Но это я так, к примеру, это все в скобках. А вообще-то, Толя и артист был хороший на определенные роли, а как художник – говорить нечего. И, повторюсь, модернистский талант его и темперамент требовали больших плоскостей. Рисовал на изнанках афиш, когда удавалось достать картон, рисовал на картоне и все чаще поглядывал на пустые белые пространства стен и нашего сводчатого потолка. Мы откровенно ему говорили: «Толя, если ты распишешь фресками нашу гримерную, то рядом с яркостью твоих красок все остальное будет казаться серым, и работать тут будет невозможно. К тому же тебя уволят из театра за порчу государственного имущества». Толя отвечал: «Три первоначальных цвета, – (он говорил медленно и вразрядку, у него получалось – трипер…воначальных цвета), – красный, желтый и синий должны звучать в своем естестве, а не в смесях.
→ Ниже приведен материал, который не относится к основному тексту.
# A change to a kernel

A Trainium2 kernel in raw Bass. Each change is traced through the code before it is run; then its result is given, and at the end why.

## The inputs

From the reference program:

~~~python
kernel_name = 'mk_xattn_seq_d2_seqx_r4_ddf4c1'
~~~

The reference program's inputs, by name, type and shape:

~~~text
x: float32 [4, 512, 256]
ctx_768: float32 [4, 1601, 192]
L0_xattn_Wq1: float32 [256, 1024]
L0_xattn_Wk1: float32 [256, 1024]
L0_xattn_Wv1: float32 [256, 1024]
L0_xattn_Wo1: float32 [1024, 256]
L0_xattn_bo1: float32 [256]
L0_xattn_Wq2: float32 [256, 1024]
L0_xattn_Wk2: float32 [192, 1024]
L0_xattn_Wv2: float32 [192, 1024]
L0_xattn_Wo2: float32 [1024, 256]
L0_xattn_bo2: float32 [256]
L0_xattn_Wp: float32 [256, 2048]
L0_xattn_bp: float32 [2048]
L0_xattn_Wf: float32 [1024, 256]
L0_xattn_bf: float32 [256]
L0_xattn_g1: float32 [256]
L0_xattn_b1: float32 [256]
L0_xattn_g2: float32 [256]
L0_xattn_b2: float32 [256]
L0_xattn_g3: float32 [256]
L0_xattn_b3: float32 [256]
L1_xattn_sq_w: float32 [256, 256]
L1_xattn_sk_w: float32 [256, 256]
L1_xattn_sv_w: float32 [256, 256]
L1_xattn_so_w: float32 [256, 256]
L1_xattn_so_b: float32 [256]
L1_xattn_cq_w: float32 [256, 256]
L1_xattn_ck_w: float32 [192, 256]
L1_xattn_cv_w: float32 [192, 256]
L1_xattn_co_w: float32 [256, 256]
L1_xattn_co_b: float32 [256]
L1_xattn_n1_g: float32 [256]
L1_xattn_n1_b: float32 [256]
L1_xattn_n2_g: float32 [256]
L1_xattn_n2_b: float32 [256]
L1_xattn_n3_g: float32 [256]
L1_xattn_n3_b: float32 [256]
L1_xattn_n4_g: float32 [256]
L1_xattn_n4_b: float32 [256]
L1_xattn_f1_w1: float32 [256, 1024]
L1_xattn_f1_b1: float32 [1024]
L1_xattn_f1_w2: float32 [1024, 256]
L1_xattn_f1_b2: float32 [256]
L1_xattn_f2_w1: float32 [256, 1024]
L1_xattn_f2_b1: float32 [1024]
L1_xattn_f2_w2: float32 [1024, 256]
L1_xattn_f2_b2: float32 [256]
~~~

Отсюда и яркость».
Забегал Боба Лёскин, скептик и ругатель, актер нашего театра и близкий наш приятель. «Сынок! – кричал Боба (так он называл меня). – Молодые! – кричал Боба (так он называл всех, в том числе своих ровесников, а сам он был участником Великой Отечественной и имел боевые награды). – Ой, мамо, что делается! – кричал Боба. – Видели распределение на „Генриха IV“? Я опять играю солдаты, ратники, путники, четвертый собутыльник Фальстафа. Что делается! Как жить? Слушай, молодой! (Это Гаричеву.) Чем портить бумагу, поставь мне памятник во дворе театра. Будет называться „Памятник неизвестному актеру“. Сделай мой портрет из пустых бутылок!» И Толя Гаричев вполне серьезно отнесся к предложению. Присмотрел место во дворе, стал сговариваться относительно утилизации в художественных целях кусков старых декораций и реквизита.
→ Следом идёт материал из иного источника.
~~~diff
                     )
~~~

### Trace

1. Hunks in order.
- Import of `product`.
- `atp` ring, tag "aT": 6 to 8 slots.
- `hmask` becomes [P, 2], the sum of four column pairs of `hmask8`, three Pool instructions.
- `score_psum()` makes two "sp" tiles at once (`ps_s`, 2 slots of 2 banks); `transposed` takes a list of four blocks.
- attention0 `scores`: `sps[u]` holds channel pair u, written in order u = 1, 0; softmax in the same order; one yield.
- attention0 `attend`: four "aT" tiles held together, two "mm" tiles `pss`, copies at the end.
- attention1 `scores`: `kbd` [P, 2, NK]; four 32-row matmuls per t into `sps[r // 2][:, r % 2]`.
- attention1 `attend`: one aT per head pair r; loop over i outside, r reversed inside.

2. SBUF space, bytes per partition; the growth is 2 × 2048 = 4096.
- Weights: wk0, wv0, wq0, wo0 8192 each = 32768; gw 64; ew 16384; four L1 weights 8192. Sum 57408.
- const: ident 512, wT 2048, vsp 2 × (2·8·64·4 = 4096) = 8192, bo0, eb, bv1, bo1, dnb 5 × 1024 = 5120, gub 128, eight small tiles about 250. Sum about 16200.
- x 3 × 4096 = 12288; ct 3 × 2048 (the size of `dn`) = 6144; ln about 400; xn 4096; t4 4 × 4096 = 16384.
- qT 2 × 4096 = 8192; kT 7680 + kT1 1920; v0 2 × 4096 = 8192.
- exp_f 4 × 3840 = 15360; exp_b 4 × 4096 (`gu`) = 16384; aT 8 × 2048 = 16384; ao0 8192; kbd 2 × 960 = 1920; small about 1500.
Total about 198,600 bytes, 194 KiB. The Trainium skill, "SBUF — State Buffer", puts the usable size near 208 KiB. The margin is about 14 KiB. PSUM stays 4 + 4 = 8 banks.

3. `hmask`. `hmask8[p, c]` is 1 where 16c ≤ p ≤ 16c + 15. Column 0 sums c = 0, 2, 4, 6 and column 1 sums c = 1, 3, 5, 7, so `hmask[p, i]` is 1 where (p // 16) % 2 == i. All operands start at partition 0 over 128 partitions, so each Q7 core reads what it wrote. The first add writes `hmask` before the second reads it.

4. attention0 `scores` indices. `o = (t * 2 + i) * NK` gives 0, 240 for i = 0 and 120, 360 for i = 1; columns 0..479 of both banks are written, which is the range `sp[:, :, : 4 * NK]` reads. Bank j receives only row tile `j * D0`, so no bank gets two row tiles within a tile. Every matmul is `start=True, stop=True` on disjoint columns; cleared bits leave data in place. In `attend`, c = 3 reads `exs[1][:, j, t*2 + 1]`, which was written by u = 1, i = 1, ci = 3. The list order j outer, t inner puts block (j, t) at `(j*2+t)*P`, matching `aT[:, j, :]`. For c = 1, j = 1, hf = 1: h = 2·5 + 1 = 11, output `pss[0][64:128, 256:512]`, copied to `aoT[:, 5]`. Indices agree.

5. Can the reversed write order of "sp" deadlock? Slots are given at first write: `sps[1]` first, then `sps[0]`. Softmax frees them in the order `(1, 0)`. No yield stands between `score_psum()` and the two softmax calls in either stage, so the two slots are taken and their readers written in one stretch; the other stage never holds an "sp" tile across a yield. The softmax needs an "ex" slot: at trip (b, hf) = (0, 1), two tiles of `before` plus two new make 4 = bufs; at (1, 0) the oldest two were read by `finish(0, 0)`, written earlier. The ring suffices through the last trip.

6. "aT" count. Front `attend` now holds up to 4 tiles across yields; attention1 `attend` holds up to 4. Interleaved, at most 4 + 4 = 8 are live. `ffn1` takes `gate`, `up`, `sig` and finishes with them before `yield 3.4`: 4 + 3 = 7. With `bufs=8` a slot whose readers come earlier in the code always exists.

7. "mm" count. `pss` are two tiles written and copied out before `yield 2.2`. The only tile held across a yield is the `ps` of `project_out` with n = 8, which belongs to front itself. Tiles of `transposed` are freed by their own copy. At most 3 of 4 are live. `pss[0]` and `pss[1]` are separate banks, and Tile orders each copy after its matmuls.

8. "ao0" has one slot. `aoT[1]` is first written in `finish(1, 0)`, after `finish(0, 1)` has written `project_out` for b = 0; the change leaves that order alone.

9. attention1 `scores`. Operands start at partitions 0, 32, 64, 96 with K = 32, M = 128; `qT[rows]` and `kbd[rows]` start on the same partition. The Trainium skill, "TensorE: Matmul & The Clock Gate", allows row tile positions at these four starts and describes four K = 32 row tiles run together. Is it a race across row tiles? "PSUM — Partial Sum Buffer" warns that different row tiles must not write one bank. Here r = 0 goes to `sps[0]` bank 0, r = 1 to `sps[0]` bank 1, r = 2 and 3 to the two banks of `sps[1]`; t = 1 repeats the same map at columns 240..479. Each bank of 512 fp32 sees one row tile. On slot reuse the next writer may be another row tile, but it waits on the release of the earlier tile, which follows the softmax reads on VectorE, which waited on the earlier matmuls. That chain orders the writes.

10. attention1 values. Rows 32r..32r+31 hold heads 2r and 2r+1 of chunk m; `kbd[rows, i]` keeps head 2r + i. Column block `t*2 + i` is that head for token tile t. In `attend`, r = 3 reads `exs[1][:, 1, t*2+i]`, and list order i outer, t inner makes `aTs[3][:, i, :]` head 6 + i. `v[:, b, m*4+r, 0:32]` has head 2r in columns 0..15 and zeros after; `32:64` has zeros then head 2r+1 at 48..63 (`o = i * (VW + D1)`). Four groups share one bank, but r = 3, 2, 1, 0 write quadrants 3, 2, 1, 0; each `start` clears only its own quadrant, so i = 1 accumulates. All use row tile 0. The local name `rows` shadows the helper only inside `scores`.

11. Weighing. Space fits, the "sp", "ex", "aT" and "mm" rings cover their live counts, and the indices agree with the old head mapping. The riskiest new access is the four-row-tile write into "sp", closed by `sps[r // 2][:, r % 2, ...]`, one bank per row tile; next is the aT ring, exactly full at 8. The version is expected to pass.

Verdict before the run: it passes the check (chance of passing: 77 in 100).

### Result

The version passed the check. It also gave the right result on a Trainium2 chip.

Памятник не состоялся, и Толя снова поглядывал на белые просторы нашего потолка. И тогда возникла идея! Кажется, он ее первый и высказал – начать с того, что испортить белизну сводов нашими именами, написанными тремя первоначальными цветами – красным, синим, желтым.
И свершилось! Мы расписались каждый над своим столом. И сильно испугались. Потому что тогда это было не только не принято, но дико. Надо было искать поддержку. Мы позвали Виталия Павловича Полицеймако – знаменитого, авторитетного и народного артиста, с которым вместе играли в спектакле «Океан». Народный артист посмотрел, потом надел очки и снова посмотрел, потом снял очки и сказал: «Хулиганы!» После чего и сам крупно расписался на потолке.